Start of SUPPLIED MATERIAL

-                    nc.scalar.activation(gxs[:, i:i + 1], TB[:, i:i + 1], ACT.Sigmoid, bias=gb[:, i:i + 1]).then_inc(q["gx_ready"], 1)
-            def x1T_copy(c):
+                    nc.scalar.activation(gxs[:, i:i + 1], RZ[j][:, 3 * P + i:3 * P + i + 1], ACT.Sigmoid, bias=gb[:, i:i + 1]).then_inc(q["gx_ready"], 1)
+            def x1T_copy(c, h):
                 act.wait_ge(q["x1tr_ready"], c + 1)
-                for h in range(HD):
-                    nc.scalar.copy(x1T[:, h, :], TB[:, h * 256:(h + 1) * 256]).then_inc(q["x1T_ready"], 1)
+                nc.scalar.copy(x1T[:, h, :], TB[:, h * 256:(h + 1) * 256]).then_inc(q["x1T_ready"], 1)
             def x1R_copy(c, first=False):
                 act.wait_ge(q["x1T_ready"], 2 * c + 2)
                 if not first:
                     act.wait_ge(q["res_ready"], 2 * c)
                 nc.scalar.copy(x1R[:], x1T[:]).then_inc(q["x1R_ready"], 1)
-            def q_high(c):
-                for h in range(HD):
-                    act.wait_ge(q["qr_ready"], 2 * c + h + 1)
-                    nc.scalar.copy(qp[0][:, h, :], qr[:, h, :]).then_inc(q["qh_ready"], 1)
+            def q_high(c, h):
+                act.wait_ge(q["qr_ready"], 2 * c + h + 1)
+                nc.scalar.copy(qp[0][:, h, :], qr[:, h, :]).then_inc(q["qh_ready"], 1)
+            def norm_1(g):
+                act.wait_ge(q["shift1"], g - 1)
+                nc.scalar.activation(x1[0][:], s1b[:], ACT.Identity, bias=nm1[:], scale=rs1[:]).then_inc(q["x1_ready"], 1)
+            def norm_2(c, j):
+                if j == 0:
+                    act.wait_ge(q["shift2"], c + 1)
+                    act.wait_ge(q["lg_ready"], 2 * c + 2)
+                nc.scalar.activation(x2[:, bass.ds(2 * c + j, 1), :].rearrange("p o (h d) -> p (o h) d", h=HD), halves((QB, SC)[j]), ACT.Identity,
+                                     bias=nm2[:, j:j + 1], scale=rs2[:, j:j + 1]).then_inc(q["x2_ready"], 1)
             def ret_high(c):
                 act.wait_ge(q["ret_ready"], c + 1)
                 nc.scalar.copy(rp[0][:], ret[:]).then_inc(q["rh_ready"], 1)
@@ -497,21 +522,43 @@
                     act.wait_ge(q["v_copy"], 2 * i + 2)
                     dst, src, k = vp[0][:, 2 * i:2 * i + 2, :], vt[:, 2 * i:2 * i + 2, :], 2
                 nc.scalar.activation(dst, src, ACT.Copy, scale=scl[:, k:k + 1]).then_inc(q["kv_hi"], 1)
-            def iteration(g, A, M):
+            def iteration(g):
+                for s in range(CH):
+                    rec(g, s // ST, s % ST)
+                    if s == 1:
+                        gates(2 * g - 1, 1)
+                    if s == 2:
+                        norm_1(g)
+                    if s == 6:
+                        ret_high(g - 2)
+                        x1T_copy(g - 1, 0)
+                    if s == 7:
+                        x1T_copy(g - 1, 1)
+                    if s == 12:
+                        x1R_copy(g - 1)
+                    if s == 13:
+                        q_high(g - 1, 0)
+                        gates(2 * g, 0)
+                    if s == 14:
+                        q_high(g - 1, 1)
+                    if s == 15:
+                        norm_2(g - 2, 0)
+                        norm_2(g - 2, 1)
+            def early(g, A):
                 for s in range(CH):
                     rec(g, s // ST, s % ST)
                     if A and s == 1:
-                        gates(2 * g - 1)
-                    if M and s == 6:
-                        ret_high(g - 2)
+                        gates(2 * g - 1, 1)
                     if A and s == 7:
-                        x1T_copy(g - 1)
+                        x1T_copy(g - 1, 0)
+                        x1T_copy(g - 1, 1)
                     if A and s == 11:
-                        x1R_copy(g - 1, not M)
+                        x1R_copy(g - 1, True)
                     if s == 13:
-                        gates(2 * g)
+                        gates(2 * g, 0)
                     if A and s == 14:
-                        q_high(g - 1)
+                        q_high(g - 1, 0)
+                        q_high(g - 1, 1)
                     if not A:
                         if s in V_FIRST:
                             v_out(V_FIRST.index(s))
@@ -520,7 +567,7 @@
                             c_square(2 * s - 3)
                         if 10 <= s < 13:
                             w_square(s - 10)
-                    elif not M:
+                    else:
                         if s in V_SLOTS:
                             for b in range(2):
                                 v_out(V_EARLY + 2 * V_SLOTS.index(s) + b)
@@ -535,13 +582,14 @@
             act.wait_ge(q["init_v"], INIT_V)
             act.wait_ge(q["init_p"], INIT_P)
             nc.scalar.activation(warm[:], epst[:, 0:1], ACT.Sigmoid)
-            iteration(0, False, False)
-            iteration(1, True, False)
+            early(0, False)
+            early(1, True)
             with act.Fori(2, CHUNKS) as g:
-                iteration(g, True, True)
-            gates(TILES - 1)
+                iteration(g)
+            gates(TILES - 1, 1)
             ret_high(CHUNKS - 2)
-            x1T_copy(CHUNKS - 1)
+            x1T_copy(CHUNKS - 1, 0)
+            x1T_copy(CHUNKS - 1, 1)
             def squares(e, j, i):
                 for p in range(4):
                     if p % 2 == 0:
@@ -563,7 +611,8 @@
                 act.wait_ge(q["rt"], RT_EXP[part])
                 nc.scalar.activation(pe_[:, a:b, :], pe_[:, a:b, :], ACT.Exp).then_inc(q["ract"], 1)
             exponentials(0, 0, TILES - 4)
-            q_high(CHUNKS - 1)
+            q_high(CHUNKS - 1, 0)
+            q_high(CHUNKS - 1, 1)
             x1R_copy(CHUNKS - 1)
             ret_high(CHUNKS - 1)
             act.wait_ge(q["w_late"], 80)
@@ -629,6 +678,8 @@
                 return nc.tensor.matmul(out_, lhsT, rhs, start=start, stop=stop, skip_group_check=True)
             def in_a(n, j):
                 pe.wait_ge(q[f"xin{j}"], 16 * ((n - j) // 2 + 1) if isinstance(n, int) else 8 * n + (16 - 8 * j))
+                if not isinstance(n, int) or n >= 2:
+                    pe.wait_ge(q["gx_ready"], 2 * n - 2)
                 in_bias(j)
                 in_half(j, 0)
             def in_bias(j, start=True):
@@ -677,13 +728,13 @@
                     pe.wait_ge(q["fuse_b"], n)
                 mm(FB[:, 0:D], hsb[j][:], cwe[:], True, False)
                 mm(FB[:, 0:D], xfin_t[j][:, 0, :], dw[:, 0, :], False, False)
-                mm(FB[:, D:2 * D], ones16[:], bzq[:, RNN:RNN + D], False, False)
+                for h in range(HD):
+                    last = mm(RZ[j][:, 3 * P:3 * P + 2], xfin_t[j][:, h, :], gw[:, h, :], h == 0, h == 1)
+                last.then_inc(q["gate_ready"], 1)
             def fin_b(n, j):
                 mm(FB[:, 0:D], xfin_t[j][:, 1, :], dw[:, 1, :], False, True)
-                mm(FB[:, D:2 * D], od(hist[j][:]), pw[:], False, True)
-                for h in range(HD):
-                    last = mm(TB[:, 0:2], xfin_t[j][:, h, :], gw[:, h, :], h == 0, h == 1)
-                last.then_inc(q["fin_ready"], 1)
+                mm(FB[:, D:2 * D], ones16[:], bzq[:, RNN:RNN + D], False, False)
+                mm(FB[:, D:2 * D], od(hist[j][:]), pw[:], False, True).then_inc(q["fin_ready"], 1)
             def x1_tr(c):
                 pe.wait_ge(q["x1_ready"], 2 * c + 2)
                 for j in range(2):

End of SUPPLIED MATERIAL

■ **DIRECTIONS FOR THIS TASK**
Copy all of the data exactly.

■ **WRITTEN SOLUTION**
-                    nc.scalar.activation(gxs[:, i:i + 1], TB[:, i:i + 1], ACT.Sigmoid, bias=gb[:, i:i + 1]).then_inc(q["gx_ready"], 1)
-            def x1T_copy(c):
+                    nc.scalar.activation(gxs[:, i:i + 1], RZ[j][:, 3 * P + i:3 * P + i + 1], ACT.Sigmoid, bias=gb[:, i:i + 1]).then_inc(q["gx_ready"], 1)
+            def x1T_copy(c, h):
                 act.wait_ge(q["x1tr_ready"], c + 1)
-                for h in range(HD):
-                    nc.scalar.copy(x1T[:, h, :], TB[:, h * 256:(h + 1) * 256]).then_inc(q["x1T_ready"], 1)
+                nc.scalar.copy(x1T[:, h, :], TB[:, h * 256:(h + 1) * 256]).then_inc(q["x1T_ready"], 1)
             def x1R_copy(c, first=False):
                 act.wait_ge(q["x1T_ready"], 2 * c + 2)
                 if not first:
                     act.wait_ge(q["res_ready"], 2 * c)
                 nc.scalar.copy(x1R[:], x1T[:]).then_inc(q["x1R_ready"], 1)
-            def q_high(c):
-                for h in range(HD):
-                    act.wait_ge(q["qr_ready"], 2 * c + h + 1)
-                    nc.scalar.copy(qp[0][:, h, :], qr[:, h, :]).then_inc(q["qh_ready"], 1)
+            def q_high(c, h):
+                act.wait_ge(q["qr_ready"], 2 * c + h + 1)
+                nc.scalar.copy(qp[0][:, h, :], qr[:, h, :]).then_inc(q["qh_ready"], 1)
+            def norm_1(g):
+                act.wait_ge(q["shift1"], g - 1)
+                nc.scalar.activation(x1[0][:], s1b[:], ACT.Identity, bias=nm1[:], scale=rs1[:]).then_inc(q["x1_ready"], 1)
+            def norm_2(c, j):
+                if j == 0:
+                    act.wait_ge(q["shift2"], c + 1)
+                    act.wait_ge(q["lg_ready"], 2 * c + 2)
+                nc.scalar.activation(x2[:, bass.ds(2 * c + j, 1), :].rearrange("p o (h d) -> p (o h) d", h=HD), halves((QB, SC)[j]), ACT.Identity,
+                                     bias=nm2[:, j:j + 1], scale=rs2[:, j:j + 1]).then_inc(q["x2_ready"], 1)
             def ret_high(c):
                 act.wait_ge(q["ret_ready"], c + 1)
                 nc.scalar.copy(rp[0][:], ret[:]).then_inc(q["rh_ready"], 1)
@@ -497,21 +522,43 @@
                     act.wait_ge(q["v_copy"], 2 * i + 2)
                     dst, src, k = vp[0][:, 2 * i:2 * i + 2, :], vt[:, 2 * i:2 * i + 2, :], 2
                 nc.scalar.activation(dst, src, ACT.Copy, scale=scl[:, k:k + 1]).then_inc(q["kv_hi"], 1)
-            def iteration(g, A, M):
+            def iteration(g):
+                for s in range(CH):
+                    rec(g, s // ST, s % ST)
+                    if s == 1:
+                        gates(2 * g - 1, 1)
+                    if s == 2:
+                        norm_1(g)
+                    if s == 6:
+                        ret_high(g - 2)
+                        x1T_copy(g - 1, 0)
+                    if s == 7:
+                        x1T_copy(g - 1, 1)
+                    if s == 12:
+                        x1R_copy(g - 1)
+                    if s == 13:
+                        q_high(g - 1, 0)
+                        gates(2 * g, 0)
+                    if s == 14:
+                        q_high(g - 1, 1)
+                    if s == 15:
+                        norm_2(g - 2, 0)
+                        norm_2(g - 2, 1)
+            def early(g, A):
                 for s in range(CH):
                     rec(g, s // ST, s % ST)
                     if A and s == 1:
-                        gates(2 * g - 1)
-                    if M and s == 6:
-                        ret_high(g - 2)
+                        gates(2 * g - 1, 1)
                     if A and s == 7:
-                        x1T_copy(g - 1)
+                        x1T_copy(g - 1, 0)
+                        x1T_copy(g - 1, 1)
                     if A and s == 11:
-                        x1R_copy(g - 1, not M)
+                        x1R_copy(g - 1, True)
                     if s == 13:
-                        gates(2 * g)
+                        gates(2 * g, 0)
                     if A and s == 14:
-                        q_high(g - 1)
+                        q_high(g - 1, 0)
+                        q_high(g - 1, 1)
                     if not A:
                         if s in V_FIRST:
                             v_out(V_FIRST.index(s))
@@ -520,7 +567,7 @@
                             c_square(2 * s - 3)
                         if 10 <= s < 13:
                             w_square(s - 10)
-                    elif not M:
+                    else:
                         if s in V_SLOTS:
                             for b in range(2):
                                 v_out(V_EARLY + 2 * V_SLOTS.index(s) + b)
@@ -535,13 +582,14 @@
             act.wait_ge(q["init_v"], INIT_V)
             act.wait_ge(q["init_p"], INIT_P)
             nc.scalar.activation(warm[:], epst[:, 0:1], ACT.Sigmoid)
-            iteration(0, False, False)
-            iteration(1, True, False)
+            early(0, False)
+            early(1, True)
             with act.Fori(2, CHUNKS) as g:
-                iteration(g, True, True)
-            gates(TILES - 1)
+                iteration(g)
+            gates(TILES - 1, 1)
             ret_high(CHUNKS - 2)
-            x1T_copy(CHUNKS - 1)
+            x1T_copy(CHUNKS - 1, 0)
+            x1T_copy(CHUNKS - 1, 1)
             def squares(e, j, i):
                 for p in range(4):
                     if p % 2 == 0:
@@ -563,7 +611,8 @@
                 act.wait_ge(q["rt"], RT_EXP[part])
                 nc.scalar.activation(pe_[:, a:b, :], pe_[:, a:b, :], ACT.Exp).then_inc(q["ract"], 1)
             exponentials(0, 0, TILES - 4)
-            q_high(CHUNKS - 1)
+            q_high(CHUNKS - 1, 0)
+            q_high(CHUNKS - 1, 1)
             x1R_copy(CHUNKS - 1)
             ret_high(CHUNKS - 1)
             act.wait_ge(q["w_late"], 80)
@@ -629,6 +678,8 @@
                 return nc.tensor.matmul(out_, lhsT, rhs, start=start, stop=stop, skip_group_check=True)
             def in_a(n, j):
                 pe.wait_ge(q[f"xin{j}"], 16 * ((n - j) // 2 + 1) if isinstance(n, int) else 8 * n + (16 - 8 * j))
+                if not isinstance(n, int) or n >= 2:
+                    pe.wait_ge(q["gx_ready"], 2 * n - 2)
                 in_bias(j)
                 in_half(j, 0)
             def in_bias(j, start=True):
@@ -677,13 +728,13 @@
                     pe.wait_ge(q["fuse_b"], n)
                 mm(FB[:, 0:D], hsb[j][:], cwe[:], True, False)
                 mm(FB[:, 0:D], xfin_t[j][:, 0, :], dw[:, 0, :], False, False)
-                mm(FB[:, D:2 * D], ones16[:], bzq[:, RNN:RNN + D], False, False)
+                for h in range(HD):
+                    last = mm(RZ[j][:, 3 * P:3 * P + 2], xfin_t[j][:, h, :], gw[:, h, :], h == 0, h == 1)
+                last.then_inc(q["gate_ready"], 1)
             def fin_b(n, j):
                 mm(FB[:, 0:D], xfin_t[j][:, 1, :], dw[:, 1, :], False, True)
-                mm(FB[:, D:2 * D], od(hist[j][:]), pw[:], False, True)
-                for h in range(HD):
-                    last = mm(TB[:, 0:2], xfin_t[j][:, h, :], gw[:, h, :], h == 0, h == 1)
-                last.then_inc(q["fin_ready"], 1)
+                mm(FB[:, D:2 * D], ones16[:], bzq[:, RNN:RNN + D], False, False)
+                mm(FB[:, D:2 * D], od(hist[j][:]), pw[:], False, True).then_inc(q["fin_ready"], 1)
             def x1_tr(c):
                 pe.wait_ge(q["x1_ready"], 2 * c + 2)
                 for j in range(2):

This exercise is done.